## [RECORD SET]
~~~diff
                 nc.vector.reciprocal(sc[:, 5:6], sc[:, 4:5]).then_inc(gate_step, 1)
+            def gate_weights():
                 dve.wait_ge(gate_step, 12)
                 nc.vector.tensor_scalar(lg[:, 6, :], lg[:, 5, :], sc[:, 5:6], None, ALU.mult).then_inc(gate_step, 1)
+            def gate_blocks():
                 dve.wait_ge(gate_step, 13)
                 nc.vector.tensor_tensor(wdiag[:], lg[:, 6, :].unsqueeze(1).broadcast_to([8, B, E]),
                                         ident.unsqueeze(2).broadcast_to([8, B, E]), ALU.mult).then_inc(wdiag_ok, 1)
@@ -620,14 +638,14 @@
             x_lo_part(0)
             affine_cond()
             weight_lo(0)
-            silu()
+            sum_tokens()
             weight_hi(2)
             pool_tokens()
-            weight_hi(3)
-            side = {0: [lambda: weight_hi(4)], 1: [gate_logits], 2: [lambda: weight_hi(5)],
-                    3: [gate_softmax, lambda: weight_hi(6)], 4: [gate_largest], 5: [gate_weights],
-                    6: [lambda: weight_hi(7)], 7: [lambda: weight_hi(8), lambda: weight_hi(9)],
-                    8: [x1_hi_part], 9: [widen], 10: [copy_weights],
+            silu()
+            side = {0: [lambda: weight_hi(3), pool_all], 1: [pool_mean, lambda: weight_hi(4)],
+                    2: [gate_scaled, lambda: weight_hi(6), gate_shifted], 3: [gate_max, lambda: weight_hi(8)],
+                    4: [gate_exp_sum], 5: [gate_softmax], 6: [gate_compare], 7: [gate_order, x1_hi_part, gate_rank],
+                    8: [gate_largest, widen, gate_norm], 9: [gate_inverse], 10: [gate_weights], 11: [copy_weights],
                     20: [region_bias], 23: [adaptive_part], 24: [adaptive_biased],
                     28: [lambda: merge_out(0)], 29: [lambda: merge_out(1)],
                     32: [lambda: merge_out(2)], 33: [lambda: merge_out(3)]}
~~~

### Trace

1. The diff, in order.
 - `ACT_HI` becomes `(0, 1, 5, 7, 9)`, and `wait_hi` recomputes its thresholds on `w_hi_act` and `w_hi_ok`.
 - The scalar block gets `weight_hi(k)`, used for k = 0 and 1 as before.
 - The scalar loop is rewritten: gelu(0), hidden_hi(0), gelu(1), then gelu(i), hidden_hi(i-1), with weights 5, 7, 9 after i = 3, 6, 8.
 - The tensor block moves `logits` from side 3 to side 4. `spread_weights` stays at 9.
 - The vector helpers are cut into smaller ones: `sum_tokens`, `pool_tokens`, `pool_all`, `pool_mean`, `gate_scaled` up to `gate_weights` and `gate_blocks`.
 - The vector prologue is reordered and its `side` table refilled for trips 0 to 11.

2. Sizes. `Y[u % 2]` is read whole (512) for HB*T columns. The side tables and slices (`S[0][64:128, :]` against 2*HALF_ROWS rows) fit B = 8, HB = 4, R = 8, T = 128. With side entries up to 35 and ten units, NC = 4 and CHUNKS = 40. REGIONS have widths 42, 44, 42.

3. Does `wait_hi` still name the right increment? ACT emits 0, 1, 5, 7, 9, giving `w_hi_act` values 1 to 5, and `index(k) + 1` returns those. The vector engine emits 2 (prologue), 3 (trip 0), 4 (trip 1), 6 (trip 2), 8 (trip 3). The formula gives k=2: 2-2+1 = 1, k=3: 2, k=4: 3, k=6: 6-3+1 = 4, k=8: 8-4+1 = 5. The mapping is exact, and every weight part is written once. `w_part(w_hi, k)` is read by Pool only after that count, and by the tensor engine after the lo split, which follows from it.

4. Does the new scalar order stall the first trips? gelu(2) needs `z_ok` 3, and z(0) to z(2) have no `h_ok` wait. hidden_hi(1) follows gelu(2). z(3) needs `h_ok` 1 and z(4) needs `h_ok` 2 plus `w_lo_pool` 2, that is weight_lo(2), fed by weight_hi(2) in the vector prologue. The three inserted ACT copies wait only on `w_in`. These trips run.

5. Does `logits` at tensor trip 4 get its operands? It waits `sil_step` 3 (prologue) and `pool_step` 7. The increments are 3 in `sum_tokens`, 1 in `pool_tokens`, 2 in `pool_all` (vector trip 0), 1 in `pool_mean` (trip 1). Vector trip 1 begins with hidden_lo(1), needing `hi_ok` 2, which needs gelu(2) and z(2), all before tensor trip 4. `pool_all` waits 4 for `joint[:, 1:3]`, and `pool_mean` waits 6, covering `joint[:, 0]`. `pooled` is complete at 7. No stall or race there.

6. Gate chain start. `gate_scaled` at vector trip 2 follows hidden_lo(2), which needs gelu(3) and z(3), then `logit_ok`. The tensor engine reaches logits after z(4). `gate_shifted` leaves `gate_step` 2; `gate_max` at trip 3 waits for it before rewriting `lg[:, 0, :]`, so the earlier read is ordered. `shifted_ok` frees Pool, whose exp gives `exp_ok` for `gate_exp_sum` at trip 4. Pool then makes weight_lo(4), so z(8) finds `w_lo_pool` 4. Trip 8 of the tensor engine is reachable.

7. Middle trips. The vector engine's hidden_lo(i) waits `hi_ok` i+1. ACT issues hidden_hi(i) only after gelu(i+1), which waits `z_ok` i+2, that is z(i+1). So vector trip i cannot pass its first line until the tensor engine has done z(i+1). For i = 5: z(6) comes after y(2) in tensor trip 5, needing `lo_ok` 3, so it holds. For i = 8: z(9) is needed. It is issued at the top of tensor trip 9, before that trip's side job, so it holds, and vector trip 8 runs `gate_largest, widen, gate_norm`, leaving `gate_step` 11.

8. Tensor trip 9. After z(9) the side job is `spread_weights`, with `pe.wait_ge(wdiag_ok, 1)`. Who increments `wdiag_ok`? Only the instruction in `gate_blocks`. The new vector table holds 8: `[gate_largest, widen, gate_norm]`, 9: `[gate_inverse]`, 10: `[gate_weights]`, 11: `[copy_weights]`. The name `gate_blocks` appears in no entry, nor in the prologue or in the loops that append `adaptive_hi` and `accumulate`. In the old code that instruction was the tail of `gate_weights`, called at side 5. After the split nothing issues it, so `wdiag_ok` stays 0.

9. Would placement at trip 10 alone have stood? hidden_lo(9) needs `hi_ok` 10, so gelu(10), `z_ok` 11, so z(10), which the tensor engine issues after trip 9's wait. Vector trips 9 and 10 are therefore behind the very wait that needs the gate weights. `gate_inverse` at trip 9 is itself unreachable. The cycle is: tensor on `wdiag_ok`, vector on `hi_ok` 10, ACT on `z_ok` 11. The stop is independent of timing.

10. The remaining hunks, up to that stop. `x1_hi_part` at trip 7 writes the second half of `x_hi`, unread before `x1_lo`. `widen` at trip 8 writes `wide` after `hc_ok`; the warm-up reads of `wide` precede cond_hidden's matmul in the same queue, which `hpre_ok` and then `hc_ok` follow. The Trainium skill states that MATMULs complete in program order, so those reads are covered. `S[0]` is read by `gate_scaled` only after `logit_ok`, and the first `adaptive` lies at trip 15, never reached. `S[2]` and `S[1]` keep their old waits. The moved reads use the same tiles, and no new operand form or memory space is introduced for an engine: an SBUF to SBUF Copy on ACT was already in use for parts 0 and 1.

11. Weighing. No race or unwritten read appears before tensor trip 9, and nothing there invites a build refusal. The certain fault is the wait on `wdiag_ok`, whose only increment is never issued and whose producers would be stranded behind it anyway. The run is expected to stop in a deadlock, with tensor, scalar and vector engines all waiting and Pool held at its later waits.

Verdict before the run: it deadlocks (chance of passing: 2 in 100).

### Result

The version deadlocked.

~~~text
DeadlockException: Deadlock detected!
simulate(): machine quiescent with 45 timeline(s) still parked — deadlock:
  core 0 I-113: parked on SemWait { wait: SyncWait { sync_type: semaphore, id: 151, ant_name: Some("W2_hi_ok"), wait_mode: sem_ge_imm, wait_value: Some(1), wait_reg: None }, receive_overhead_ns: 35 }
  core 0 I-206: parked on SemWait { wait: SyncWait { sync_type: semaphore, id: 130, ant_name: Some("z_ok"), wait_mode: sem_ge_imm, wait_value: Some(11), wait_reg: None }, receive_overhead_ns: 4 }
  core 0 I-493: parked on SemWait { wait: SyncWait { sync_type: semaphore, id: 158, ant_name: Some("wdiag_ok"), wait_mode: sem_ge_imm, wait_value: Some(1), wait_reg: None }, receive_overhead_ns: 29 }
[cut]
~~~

## [EXERCISE GOAL]
Within the listing above, tally the lines holding the word "from". Give the tally only.

## [WRITTEN SOLUTION]
2